§ **Exercise**: Lines that include the string "PEld" are the ones to copy from the entries below.

§ **Extracted entries**:
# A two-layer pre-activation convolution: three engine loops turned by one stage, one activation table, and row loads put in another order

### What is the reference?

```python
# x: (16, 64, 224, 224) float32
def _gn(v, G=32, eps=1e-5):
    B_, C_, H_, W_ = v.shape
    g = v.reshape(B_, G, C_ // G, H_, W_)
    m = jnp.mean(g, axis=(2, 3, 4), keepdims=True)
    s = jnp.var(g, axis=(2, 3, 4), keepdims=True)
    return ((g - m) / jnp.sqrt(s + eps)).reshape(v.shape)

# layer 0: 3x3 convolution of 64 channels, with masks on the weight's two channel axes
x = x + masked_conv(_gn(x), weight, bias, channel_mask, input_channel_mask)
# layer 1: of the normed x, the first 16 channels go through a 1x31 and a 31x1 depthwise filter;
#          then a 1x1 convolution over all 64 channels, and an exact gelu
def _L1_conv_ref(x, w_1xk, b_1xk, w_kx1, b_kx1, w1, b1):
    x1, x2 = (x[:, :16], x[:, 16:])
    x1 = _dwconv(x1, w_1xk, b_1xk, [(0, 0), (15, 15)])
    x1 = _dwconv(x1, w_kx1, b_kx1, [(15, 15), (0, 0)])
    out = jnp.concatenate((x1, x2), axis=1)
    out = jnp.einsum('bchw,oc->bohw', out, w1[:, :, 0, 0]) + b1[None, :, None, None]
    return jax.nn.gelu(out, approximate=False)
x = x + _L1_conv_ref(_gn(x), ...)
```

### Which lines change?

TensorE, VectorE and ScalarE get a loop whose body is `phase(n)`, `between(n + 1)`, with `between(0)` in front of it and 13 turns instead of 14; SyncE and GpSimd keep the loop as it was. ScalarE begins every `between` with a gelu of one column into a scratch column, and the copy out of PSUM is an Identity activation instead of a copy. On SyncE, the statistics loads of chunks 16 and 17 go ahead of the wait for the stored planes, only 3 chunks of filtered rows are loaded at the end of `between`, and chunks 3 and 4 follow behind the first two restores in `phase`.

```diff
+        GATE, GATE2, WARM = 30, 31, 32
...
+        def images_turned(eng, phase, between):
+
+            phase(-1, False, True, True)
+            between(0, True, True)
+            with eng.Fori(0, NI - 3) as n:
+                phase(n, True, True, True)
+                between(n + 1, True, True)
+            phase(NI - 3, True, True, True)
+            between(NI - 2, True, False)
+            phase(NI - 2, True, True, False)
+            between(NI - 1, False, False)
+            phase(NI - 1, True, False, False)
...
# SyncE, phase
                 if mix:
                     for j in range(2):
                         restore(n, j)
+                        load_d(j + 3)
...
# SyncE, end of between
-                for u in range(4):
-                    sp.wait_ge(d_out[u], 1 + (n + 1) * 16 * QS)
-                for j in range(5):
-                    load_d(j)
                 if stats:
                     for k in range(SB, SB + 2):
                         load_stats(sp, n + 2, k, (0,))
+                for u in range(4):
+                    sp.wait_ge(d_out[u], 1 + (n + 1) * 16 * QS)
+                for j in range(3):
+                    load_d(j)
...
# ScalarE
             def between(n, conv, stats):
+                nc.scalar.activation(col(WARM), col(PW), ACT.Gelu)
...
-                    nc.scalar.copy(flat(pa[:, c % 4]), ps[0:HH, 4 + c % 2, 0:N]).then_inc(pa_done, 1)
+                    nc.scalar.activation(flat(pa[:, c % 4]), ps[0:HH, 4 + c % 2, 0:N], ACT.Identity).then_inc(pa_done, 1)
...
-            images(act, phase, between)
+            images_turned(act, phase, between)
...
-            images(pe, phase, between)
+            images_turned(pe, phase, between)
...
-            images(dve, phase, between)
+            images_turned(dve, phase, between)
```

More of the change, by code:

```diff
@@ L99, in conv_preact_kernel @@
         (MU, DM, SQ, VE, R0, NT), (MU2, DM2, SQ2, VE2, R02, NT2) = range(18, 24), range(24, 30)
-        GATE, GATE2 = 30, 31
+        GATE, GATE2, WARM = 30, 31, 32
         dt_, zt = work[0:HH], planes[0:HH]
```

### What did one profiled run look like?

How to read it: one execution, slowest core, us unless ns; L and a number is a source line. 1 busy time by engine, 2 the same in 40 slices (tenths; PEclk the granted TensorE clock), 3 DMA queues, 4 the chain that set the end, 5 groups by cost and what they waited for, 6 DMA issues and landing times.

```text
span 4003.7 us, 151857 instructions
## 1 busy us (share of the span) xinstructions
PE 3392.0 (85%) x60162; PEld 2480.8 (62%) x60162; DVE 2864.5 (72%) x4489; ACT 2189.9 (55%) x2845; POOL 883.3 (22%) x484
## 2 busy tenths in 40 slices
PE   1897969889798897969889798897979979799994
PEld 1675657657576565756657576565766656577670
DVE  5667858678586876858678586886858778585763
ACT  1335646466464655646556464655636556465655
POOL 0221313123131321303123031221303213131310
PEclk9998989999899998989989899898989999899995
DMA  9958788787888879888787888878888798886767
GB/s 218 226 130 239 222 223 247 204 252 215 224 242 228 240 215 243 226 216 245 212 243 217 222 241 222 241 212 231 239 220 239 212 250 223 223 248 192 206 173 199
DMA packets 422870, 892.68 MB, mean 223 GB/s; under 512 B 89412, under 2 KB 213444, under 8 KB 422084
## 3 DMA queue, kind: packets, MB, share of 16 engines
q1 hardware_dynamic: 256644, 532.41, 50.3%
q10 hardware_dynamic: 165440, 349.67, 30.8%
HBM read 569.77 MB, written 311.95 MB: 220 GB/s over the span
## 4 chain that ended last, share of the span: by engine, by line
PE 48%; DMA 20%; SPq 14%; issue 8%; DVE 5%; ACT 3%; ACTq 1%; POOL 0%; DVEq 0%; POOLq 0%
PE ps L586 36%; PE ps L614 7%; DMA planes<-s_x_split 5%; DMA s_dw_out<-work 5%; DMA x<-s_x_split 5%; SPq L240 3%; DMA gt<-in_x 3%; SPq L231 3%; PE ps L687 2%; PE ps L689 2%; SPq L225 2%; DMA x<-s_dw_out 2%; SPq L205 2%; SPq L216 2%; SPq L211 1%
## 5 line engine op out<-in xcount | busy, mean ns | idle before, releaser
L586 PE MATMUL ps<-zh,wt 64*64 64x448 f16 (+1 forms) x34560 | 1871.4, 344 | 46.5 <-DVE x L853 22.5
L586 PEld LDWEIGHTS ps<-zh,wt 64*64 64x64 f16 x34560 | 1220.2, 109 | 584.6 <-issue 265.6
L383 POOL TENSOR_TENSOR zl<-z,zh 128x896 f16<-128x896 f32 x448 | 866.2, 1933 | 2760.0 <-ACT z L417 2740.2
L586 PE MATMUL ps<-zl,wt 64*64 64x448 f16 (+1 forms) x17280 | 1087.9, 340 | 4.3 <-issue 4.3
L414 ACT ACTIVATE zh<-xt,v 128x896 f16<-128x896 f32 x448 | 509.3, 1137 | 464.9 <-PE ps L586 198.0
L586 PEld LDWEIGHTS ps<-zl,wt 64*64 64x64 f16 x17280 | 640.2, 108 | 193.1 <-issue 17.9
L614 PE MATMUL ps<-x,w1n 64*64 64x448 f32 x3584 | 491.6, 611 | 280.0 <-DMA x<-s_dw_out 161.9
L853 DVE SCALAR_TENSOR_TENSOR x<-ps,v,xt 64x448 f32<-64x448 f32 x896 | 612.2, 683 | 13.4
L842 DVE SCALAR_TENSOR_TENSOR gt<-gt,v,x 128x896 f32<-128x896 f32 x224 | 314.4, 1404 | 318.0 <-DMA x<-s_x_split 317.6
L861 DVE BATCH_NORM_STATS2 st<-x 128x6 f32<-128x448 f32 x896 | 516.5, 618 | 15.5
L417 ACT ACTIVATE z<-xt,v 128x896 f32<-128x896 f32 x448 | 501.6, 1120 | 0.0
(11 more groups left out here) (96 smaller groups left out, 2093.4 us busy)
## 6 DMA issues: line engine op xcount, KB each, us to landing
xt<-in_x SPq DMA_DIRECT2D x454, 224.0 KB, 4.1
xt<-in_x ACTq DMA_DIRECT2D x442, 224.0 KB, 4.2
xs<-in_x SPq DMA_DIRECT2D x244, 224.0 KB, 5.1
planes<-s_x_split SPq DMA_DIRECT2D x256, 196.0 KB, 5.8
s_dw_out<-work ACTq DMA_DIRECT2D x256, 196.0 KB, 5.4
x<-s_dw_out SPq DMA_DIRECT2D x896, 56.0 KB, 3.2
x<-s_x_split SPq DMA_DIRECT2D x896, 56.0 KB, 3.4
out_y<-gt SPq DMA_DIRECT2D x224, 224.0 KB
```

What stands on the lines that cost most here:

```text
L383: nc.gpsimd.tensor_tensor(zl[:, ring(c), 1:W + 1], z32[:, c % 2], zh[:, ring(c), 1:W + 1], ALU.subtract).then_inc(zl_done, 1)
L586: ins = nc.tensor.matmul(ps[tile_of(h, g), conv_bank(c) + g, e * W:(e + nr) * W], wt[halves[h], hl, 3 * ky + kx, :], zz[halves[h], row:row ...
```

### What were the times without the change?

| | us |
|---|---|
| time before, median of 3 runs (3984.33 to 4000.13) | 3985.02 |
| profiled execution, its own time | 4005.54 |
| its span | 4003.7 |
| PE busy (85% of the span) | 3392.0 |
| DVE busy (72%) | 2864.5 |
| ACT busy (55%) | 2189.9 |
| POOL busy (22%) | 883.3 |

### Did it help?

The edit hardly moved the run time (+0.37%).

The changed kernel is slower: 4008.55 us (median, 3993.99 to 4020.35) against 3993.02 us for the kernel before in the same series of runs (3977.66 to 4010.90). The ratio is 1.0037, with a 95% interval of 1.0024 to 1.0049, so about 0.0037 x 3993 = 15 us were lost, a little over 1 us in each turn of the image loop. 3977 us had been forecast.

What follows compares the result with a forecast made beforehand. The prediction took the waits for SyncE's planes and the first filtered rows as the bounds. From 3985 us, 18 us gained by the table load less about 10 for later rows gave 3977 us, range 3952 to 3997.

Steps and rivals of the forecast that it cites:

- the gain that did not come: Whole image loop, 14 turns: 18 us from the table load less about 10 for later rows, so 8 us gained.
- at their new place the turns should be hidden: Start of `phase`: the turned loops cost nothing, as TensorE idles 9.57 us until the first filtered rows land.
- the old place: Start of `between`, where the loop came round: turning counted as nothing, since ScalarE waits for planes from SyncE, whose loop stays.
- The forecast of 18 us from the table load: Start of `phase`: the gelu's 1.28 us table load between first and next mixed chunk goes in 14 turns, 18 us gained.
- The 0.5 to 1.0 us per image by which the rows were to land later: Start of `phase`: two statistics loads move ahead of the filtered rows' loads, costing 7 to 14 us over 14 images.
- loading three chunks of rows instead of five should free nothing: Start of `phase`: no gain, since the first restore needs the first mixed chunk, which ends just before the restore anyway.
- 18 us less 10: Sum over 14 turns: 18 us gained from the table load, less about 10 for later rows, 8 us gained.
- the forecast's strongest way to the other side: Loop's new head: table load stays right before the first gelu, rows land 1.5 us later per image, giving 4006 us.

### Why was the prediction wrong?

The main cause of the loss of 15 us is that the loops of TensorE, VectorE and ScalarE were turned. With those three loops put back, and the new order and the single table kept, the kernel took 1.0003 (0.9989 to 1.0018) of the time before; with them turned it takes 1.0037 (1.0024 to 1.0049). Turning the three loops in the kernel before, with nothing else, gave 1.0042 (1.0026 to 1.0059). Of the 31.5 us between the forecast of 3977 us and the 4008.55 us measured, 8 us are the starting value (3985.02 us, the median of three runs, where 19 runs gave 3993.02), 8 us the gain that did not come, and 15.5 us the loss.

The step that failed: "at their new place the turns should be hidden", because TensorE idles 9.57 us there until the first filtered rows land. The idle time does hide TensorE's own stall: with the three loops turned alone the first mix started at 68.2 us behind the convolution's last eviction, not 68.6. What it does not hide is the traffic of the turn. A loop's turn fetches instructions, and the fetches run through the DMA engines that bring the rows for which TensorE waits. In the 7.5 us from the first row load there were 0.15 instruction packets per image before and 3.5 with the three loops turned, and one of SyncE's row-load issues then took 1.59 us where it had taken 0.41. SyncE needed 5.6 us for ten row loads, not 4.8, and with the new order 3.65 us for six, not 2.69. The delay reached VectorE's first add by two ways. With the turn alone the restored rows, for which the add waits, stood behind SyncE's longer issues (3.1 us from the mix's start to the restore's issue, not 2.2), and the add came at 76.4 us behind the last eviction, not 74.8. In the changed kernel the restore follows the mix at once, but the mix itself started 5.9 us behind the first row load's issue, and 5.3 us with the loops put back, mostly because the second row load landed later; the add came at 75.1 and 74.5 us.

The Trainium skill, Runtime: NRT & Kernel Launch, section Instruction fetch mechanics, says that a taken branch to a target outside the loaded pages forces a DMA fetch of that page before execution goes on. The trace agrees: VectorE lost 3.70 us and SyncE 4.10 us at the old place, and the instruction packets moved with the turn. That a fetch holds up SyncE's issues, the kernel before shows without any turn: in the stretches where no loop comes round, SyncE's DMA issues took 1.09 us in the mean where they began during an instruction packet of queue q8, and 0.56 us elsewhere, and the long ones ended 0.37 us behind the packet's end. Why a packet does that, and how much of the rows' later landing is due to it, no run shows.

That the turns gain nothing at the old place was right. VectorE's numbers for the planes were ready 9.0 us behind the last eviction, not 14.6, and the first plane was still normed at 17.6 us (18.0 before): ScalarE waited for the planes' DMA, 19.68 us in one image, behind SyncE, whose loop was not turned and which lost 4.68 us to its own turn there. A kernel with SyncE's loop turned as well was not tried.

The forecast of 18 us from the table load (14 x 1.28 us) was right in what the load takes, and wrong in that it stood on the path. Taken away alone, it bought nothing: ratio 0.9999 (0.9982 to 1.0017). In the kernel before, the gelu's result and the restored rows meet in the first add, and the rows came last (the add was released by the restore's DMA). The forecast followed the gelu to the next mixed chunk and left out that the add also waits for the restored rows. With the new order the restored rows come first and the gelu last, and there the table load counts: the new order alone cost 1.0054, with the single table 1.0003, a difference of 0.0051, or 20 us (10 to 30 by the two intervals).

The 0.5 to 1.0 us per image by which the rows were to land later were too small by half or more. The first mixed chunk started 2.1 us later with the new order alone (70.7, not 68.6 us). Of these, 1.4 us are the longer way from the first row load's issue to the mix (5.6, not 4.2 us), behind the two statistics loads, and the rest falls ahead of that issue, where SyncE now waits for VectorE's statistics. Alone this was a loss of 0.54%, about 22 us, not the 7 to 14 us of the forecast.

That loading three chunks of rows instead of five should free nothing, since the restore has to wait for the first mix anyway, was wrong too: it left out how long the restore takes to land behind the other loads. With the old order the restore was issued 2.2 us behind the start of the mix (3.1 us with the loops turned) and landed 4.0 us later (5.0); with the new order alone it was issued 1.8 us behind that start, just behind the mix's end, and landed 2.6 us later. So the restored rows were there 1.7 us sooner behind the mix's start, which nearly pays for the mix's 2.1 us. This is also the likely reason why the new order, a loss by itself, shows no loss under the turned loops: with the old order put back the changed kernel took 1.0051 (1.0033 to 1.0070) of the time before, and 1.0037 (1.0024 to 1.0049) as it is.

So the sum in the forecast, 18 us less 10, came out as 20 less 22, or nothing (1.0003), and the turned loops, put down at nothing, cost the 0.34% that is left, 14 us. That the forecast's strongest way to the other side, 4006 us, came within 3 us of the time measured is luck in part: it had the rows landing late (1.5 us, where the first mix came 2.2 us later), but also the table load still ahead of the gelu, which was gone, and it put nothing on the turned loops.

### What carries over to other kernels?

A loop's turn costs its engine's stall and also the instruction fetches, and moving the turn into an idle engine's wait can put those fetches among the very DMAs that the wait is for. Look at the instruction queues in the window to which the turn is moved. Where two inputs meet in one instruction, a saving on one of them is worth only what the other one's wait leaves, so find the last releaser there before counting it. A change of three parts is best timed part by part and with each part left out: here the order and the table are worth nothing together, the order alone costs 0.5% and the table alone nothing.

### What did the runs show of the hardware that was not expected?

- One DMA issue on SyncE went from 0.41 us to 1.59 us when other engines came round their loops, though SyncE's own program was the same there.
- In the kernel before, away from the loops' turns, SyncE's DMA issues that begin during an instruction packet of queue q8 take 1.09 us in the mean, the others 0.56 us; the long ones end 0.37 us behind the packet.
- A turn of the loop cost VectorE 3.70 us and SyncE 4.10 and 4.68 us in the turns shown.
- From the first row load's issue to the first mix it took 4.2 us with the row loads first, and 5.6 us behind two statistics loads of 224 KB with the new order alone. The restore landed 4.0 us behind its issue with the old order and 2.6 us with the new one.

§ **Reply**:
PE 3392.0 (85%) x60162; PEld 2480.8 (62%) x60162; DVE 2864.5 (72%) x4489; ACT 2189.9 (55%) x2845; POOL 883.3 (22%) x484
PEld 1675657657576565756657576565766656577670
L586 PEld LDWEIGHTS ps<-zh,wt 64*64 64x64 f16 x34560 | 1220.2, 109 | 584.6 <-issue 265.6
L586 PEld LDWEIGHTS ps<-zl,wt 64*64 64x64 f16 x17280 | 640.2, 108 | 193.1 <-issue 17.9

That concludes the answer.